Cutting the Gordian Knot [1] When solving impossible problems, ask yourself:
* Is there an easier way?
* Am I solving the right problem?
* Why is this a problem?
* What makes it hard?
* Do I have to do it this way?
* Does it have to be done at all?
[0] - https://en.wikipedia.org/wiki/The_Pragmatic_Programmer
[1] - https://github.com/HugoMatilla/The-Pragmatic-Programmer#cutt...
Over the past few years when I have had problems that pop up or what really happens is that I go looking for problems, the most often solution has been to literally do nothing.
And having that as an active option when I first start looking at the problem and listing solutions ends up having far more options to me for the problem than if I was like "I MUST SOLVE THIS".
It could also mean "wait" is the best possible action I can take now. And instead of being perturbed by waiting it is an active decision to wait.
E.g. mulling for weeks over optimizing some code until you realize to measure it as-is and it isn't even slow!
Or maybe there's room in the underlying design to shift the weight off the problem, thus "solving" it laterally (by solving some other, easier, problem instead).
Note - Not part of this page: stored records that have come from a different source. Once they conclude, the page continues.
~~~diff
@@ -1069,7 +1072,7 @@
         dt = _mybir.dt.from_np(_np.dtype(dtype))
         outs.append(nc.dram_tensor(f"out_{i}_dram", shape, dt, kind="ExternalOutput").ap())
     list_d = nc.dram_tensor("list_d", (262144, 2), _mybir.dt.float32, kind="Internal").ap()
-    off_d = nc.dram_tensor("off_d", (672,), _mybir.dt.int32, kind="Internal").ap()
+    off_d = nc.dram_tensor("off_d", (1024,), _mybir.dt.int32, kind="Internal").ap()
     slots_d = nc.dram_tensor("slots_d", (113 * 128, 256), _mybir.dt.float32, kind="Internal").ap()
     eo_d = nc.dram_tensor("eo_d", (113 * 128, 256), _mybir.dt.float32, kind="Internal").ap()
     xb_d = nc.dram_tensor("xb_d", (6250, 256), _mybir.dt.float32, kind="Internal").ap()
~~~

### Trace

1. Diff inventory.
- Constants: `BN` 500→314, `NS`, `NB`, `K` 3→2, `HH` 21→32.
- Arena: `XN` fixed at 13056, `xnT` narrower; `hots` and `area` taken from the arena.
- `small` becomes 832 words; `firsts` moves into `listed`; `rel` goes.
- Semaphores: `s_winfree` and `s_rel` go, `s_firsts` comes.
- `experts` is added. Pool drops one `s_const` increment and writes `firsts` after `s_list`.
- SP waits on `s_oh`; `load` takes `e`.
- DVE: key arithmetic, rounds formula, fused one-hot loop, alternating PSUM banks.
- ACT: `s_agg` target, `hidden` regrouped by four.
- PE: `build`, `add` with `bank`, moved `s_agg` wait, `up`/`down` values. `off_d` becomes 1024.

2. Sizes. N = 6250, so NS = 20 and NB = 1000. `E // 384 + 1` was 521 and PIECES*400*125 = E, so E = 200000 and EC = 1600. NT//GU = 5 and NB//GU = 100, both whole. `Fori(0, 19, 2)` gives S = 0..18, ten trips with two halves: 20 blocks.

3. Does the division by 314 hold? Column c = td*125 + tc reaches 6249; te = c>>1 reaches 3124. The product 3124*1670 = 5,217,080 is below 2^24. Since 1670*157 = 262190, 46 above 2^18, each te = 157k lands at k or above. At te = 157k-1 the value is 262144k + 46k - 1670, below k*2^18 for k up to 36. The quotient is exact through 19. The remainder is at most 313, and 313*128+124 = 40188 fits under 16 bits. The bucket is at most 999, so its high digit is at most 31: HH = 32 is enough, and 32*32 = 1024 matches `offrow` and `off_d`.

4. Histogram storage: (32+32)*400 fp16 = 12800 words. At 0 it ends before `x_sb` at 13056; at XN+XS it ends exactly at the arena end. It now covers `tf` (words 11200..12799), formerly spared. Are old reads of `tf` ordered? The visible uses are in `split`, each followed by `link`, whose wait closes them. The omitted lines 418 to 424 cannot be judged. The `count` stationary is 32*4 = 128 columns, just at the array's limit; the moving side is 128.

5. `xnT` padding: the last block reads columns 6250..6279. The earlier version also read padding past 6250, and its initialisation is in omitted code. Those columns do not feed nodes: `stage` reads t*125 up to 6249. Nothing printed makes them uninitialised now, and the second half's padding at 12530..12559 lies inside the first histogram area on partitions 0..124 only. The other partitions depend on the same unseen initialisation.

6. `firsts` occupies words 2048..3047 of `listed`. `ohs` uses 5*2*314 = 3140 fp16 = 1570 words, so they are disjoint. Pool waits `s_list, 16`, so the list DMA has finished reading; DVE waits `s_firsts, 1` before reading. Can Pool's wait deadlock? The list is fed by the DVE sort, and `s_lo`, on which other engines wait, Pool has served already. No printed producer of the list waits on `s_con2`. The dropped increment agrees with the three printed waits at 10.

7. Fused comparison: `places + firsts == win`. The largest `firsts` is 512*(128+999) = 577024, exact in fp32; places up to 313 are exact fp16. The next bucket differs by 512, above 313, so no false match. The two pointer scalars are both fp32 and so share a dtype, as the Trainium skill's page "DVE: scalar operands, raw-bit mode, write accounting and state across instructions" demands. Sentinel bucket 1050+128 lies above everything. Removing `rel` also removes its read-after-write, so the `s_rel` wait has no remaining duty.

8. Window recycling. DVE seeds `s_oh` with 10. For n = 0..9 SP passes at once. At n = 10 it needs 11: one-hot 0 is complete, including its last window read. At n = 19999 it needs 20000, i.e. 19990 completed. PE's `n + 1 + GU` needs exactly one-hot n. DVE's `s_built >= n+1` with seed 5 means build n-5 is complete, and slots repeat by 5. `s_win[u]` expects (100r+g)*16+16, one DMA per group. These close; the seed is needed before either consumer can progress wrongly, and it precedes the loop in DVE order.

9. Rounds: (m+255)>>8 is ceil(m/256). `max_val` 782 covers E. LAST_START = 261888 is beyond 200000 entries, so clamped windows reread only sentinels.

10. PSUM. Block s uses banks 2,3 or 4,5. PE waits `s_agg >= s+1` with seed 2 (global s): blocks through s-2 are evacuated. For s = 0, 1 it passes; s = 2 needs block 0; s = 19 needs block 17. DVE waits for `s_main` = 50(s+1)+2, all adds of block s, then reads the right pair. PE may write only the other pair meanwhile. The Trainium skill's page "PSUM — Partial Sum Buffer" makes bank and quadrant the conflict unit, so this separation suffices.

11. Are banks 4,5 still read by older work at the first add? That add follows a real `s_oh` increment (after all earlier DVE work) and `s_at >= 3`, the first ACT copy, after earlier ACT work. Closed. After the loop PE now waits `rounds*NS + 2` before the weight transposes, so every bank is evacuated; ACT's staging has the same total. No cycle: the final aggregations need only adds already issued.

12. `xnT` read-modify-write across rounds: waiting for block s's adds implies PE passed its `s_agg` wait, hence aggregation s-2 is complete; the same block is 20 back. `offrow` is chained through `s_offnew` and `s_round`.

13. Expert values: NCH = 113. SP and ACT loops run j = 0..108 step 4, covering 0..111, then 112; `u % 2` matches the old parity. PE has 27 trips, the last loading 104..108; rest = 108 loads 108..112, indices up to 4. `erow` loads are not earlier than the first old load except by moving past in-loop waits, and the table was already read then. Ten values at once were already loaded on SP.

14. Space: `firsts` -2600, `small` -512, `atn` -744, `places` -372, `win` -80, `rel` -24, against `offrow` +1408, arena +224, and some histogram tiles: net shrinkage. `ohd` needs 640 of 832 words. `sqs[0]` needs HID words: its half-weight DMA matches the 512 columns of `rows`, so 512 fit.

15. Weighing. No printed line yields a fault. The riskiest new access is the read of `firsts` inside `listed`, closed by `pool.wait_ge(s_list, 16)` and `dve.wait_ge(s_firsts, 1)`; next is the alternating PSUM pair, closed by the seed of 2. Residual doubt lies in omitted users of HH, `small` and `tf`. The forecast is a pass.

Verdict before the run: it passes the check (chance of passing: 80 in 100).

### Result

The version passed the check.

> Il est urgent d'attendre
which loosely translates to:
> waiting is of utmost urgency
The french quote can be traced to a translation of Asimov's Foundation, but I can't seem to find the original version :/
It's actually much older than that, I read it already in 19th century books; no idea when it first came out.
As an example: I worked on a PhD in applying machine learning to certain tasks in programming and mathematics. I ended up burning-out and had to quit.
When I started in 2014, most cutting-edge ML research was on image processing like convolutional neural networks. That's a very bad fit for the sorts of tree-structures and text sequences I wanted to use. The state of the art for the latter were RNNs which are notoriously slow (hard to parallelise), suffer exploding/vanishing gradients (needing e.g. LSTM), etc.
Transformers and LLMs solve the issues I was facing; so in hindsight it would have been better to wait a few years (I believe the Attention Is All You Need paper came out in 2017?)
The story from math is that of a student who fell asleep and was late going to his final. He walks in, sees three problems on the blackboard, and works frantically to solve them in the time he has left. Valiantly, he manages to solve all three, turns it in, and just hopes for a passing grade.
Later he gets a call from the professor who asks "do you know what you did?" The student's heart drops, thinking he's failed miserably. The professor continues: "You were only supposed to do the first two problems," the professor explained. "That last one was an example of an equation that mathematicians since Einstein have been trying to solve without success. I discussed it with the class before starting the test. And you just solved it!"
Note that this story is actually (approximately) true! George Dantzig, a UC Berkeley PhD candidate at the time, solved an unsolved problem in math as homework, and the plot was later used in Good Will Hunting. Dantzig was later awarded National Medal of Science by President Gerald Ford.
https://www.snopes.com/fact-check/the-unsolvable-math-proble...
> A year later, when I began to worry about a thesis topic, Neyman just shrugged and told me to wrap the two problems in a binder and he would accept them as my thesis.
The "two problems" being referenced here are, of course, the two unsolved problems he solved as homework.
Imagine the global boost in productivity and knowledge-sharing...
That being said: Consider that sometimes there are problems where you yourself will be unable to judge the problem you're in, because you are in it. It can be a bit of a bootstrapping problem: If you were the person who could see the solution, you might not have ended up in the situation in the first place. So the logical solution can be to get outside help so advice by a trusted person or actual therapy.
Getting out of a hole can sometimes be done by clawing yourself out, but sometimes having someone throw you a rope is the smarter move.